Ultomiris® (ravulizumab-cwvz) Intravenous Injection
EVICORE-MEDICAL_DRUG-49E7D30E
Covers Ultomiris for FDA‑approved PNH, aHUS, anti‑AChR antibody–positive adult generalized myasthenia gravis (gMG), and AQP4‑antibody–positive adult NMOSD (aHUS coverage excludes Shiga‑toxin E. coli–related HUS).
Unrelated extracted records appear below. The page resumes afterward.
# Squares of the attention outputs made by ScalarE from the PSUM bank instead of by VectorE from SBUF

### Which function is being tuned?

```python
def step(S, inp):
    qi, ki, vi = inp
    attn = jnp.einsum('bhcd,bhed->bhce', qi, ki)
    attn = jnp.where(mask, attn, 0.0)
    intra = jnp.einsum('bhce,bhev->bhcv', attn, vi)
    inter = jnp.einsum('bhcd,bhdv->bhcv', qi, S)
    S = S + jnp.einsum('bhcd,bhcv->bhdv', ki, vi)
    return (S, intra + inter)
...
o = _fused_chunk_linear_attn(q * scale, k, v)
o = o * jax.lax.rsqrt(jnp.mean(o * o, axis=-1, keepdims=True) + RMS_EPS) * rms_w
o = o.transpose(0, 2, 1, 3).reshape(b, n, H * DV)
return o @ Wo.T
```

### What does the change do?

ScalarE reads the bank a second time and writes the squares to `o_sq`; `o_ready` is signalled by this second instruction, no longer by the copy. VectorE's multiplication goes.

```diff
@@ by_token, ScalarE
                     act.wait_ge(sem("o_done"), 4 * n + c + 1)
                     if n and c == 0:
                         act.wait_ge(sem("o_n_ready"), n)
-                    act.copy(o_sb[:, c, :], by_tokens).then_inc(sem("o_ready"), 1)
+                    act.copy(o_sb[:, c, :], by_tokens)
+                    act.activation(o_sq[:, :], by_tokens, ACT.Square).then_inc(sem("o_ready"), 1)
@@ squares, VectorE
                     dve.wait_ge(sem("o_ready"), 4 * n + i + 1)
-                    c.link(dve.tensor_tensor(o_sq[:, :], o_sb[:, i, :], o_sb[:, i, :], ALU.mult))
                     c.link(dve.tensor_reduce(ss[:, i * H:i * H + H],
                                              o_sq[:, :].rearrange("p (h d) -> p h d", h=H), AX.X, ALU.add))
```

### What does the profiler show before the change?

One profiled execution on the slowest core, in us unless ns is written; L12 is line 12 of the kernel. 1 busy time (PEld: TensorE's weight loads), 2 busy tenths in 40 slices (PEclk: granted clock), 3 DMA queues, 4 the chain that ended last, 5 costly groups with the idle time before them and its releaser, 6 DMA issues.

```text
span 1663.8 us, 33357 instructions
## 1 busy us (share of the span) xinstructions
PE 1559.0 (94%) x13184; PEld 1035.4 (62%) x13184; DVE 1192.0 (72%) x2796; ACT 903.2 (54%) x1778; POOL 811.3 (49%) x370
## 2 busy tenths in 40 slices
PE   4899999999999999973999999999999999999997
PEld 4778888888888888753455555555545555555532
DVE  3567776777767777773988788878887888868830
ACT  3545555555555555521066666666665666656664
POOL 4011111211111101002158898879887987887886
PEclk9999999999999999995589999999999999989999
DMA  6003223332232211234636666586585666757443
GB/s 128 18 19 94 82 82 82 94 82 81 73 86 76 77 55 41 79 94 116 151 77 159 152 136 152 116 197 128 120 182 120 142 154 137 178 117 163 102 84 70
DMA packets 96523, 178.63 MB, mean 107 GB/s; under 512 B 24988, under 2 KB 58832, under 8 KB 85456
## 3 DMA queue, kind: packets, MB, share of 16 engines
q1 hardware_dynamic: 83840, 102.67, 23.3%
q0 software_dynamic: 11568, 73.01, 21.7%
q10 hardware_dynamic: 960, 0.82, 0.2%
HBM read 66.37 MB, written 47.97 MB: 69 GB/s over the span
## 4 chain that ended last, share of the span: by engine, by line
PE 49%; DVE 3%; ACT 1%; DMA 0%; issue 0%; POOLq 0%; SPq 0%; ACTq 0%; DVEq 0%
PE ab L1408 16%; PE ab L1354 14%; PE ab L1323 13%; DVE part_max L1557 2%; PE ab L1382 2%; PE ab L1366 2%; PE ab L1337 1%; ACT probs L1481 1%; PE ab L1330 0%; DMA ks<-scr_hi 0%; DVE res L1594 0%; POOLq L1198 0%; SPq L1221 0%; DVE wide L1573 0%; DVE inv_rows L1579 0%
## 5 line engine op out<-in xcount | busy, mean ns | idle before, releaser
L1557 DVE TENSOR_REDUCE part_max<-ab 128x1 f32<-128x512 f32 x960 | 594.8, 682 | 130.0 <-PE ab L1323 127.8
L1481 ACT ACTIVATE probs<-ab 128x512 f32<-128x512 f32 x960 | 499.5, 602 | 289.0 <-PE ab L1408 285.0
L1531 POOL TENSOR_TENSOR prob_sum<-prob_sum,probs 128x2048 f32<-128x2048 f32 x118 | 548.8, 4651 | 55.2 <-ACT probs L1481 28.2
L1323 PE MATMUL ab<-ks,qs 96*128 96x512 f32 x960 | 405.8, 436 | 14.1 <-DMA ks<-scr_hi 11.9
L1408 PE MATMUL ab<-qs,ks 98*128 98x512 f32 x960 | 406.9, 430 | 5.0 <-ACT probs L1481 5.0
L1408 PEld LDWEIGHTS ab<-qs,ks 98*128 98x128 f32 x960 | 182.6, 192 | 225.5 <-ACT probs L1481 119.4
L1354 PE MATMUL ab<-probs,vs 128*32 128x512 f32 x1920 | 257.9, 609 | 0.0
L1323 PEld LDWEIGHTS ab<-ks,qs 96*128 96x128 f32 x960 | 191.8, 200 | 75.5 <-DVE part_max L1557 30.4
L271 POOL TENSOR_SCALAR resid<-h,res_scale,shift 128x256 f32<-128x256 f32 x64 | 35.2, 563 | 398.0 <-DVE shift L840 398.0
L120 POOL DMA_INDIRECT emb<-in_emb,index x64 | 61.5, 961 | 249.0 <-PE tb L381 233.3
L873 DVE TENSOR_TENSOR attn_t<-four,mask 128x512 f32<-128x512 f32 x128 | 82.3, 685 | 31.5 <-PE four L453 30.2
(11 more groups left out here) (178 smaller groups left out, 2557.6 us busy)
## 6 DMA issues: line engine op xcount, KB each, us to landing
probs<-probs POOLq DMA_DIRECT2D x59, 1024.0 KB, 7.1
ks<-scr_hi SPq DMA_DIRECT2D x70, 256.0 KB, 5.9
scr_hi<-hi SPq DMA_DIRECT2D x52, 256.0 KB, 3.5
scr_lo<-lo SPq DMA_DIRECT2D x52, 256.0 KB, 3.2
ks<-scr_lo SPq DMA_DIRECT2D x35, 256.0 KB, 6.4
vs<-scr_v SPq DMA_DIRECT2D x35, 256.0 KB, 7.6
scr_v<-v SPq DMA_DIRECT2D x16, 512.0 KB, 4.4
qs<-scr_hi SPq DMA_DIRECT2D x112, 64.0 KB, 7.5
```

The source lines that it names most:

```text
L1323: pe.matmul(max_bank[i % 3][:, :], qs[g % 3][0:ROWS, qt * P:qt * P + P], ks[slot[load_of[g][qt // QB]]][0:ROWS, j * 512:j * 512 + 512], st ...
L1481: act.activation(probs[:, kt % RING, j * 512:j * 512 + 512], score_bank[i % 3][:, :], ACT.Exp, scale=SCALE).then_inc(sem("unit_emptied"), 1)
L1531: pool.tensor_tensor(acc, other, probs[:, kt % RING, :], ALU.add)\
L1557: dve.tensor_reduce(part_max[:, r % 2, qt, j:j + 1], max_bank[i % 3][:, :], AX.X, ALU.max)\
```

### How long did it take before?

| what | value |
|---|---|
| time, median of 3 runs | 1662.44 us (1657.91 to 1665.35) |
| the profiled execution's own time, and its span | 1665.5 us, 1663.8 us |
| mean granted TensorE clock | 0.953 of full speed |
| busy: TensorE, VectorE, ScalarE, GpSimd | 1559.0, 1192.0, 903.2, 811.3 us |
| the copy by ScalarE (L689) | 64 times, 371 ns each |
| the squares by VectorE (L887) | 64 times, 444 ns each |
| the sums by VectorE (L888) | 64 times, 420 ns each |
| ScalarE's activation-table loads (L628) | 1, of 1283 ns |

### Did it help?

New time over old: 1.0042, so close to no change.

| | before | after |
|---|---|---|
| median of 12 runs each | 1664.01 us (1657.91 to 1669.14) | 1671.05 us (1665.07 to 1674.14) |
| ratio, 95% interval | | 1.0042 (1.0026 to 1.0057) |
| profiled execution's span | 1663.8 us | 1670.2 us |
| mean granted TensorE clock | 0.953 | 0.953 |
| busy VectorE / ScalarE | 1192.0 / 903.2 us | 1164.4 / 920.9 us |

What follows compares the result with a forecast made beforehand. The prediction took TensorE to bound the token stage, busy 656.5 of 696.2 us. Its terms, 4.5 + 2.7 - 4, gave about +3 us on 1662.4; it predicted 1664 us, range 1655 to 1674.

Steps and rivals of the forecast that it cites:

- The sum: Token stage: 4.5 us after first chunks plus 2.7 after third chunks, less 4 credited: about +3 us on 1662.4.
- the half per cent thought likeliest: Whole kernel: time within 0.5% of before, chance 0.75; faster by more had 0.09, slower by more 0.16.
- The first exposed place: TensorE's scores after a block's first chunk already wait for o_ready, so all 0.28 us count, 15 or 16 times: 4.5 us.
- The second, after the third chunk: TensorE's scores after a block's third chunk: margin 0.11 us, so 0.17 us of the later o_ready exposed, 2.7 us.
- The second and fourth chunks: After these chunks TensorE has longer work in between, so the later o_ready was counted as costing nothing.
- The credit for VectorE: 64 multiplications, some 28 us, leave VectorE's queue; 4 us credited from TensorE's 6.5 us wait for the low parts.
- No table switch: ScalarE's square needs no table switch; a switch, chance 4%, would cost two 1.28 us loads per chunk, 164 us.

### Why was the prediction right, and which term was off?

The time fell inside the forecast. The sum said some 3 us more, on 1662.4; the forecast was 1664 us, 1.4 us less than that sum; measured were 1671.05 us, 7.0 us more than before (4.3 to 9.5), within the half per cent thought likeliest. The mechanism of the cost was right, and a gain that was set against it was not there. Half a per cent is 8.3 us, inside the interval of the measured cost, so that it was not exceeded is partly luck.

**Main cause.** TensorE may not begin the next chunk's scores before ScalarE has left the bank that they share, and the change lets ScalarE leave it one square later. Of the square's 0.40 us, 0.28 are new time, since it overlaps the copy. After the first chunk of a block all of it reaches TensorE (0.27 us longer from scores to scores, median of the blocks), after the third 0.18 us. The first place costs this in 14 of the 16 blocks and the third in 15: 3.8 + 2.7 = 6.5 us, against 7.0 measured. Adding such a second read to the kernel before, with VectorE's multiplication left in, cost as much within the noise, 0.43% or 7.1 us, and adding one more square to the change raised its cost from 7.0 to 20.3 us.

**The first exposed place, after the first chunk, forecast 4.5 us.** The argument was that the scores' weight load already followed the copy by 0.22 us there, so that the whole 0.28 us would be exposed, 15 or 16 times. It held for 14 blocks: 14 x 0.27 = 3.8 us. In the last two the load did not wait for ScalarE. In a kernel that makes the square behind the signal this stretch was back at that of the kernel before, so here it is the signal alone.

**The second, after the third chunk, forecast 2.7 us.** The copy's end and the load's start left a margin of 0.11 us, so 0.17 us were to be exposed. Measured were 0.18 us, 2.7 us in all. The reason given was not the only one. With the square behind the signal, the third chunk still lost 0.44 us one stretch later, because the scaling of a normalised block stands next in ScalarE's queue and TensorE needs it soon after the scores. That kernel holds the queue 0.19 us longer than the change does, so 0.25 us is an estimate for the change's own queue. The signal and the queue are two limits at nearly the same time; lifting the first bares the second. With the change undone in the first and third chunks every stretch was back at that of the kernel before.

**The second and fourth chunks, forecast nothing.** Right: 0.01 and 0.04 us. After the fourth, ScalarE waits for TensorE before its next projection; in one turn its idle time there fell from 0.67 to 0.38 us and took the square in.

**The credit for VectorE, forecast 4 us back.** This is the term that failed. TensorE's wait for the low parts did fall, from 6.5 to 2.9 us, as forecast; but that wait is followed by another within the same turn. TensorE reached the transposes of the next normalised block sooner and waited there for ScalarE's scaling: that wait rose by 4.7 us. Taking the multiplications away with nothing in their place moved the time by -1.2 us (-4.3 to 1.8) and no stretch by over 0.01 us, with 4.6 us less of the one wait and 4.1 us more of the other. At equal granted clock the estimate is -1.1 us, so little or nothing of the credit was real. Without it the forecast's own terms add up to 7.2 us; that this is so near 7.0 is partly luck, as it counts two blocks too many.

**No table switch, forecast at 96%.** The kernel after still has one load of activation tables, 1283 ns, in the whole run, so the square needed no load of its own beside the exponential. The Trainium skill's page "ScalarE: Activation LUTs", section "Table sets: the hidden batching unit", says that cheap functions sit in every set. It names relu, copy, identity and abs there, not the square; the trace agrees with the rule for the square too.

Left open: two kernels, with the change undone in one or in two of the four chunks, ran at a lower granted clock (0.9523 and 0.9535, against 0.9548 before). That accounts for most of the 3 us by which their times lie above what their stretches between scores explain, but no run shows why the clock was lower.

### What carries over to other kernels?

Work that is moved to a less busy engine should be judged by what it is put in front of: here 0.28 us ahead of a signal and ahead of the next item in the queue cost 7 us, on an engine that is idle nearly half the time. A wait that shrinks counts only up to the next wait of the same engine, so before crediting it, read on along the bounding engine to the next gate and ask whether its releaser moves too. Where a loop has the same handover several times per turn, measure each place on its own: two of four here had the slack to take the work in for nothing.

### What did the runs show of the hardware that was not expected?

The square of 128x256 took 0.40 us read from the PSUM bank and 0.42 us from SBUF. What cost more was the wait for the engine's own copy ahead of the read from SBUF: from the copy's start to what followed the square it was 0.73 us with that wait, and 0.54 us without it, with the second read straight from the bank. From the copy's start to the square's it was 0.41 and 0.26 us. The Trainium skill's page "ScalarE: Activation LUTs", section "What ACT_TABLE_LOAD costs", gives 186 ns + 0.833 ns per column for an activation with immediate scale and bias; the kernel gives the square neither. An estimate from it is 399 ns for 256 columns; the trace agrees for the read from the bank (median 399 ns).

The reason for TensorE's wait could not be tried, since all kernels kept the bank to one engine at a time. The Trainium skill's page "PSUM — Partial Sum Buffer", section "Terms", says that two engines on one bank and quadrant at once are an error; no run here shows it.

Requires indication‑specific diagnostics and specialty prescribers plus documentation of benefit for reauthorization (PNH: GPI‑anchor deficiency on flow cytometry of ≥2 lineages and hematologist involvement; aHUS: exclusion of Shiga‑toxin HUS and nephrologist involvement; gMG: ≥18 years, anti‑AChR+, MGFA II–IV, MG‑ADL ≥6, prior/ongoing pyridostigmine and trial of two immunosuppressants unless contraindicated, neurologist involvement; NMOSD: ≥18 years, positive AQP4‑Ab and neurologist involvement), adherence to weight‑based loading/maintenance dosing, and specified authorization periods (PNH and gMG initial 6 months/renewal 12 months; aHUS 12 months).
"NMOSD: documentation of age (>=18 years) and that Ultomiris is prescribed by or in consultation with a neurologist."